**Work task**.
Within the material below, how many lines carry the word "change"? State only the number.

**Data provided**.
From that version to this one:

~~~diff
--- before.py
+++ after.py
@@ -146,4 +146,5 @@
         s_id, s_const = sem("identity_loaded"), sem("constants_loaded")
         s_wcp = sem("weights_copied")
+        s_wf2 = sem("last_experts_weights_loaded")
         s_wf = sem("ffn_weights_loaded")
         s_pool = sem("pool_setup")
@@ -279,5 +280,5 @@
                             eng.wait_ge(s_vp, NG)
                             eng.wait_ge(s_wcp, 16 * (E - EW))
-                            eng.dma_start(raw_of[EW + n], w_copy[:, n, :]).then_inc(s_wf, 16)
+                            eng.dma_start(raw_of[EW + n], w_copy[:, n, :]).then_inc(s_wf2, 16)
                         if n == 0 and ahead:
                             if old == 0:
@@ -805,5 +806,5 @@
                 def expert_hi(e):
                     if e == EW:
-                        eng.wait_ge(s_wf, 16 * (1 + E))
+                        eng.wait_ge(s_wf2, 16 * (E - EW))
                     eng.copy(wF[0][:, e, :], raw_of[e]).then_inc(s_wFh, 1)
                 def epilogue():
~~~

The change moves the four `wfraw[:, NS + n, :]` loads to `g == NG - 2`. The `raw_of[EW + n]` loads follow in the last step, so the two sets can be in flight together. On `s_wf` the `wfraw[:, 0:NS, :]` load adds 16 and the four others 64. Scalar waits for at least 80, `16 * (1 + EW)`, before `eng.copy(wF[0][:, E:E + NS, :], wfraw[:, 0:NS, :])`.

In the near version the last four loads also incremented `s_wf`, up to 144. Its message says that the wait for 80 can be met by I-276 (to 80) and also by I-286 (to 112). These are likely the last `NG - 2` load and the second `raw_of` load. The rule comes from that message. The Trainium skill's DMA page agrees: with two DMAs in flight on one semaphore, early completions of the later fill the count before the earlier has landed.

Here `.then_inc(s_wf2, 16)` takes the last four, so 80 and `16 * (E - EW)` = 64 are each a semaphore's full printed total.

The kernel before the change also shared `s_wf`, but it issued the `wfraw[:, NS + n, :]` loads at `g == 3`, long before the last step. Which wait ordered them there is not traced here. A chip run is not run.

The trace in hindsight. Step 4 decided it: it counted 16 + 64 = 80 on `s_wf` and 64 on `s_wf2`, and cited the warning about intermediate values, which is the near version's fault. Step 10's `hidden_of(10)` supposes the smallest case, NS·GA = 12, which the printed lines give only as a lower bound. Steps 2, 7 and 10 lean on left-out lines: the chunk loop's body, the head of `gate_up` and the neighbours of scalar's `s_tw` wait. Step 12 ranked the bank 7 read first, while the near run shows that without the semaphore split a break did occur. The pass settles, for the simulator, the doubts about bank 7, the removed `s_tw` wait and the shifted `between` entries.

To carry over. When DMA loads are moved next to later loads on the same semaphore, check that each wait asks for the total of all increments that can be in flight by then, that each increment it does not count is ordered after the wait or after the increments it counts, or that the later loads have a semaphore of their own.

**Written solution**.
2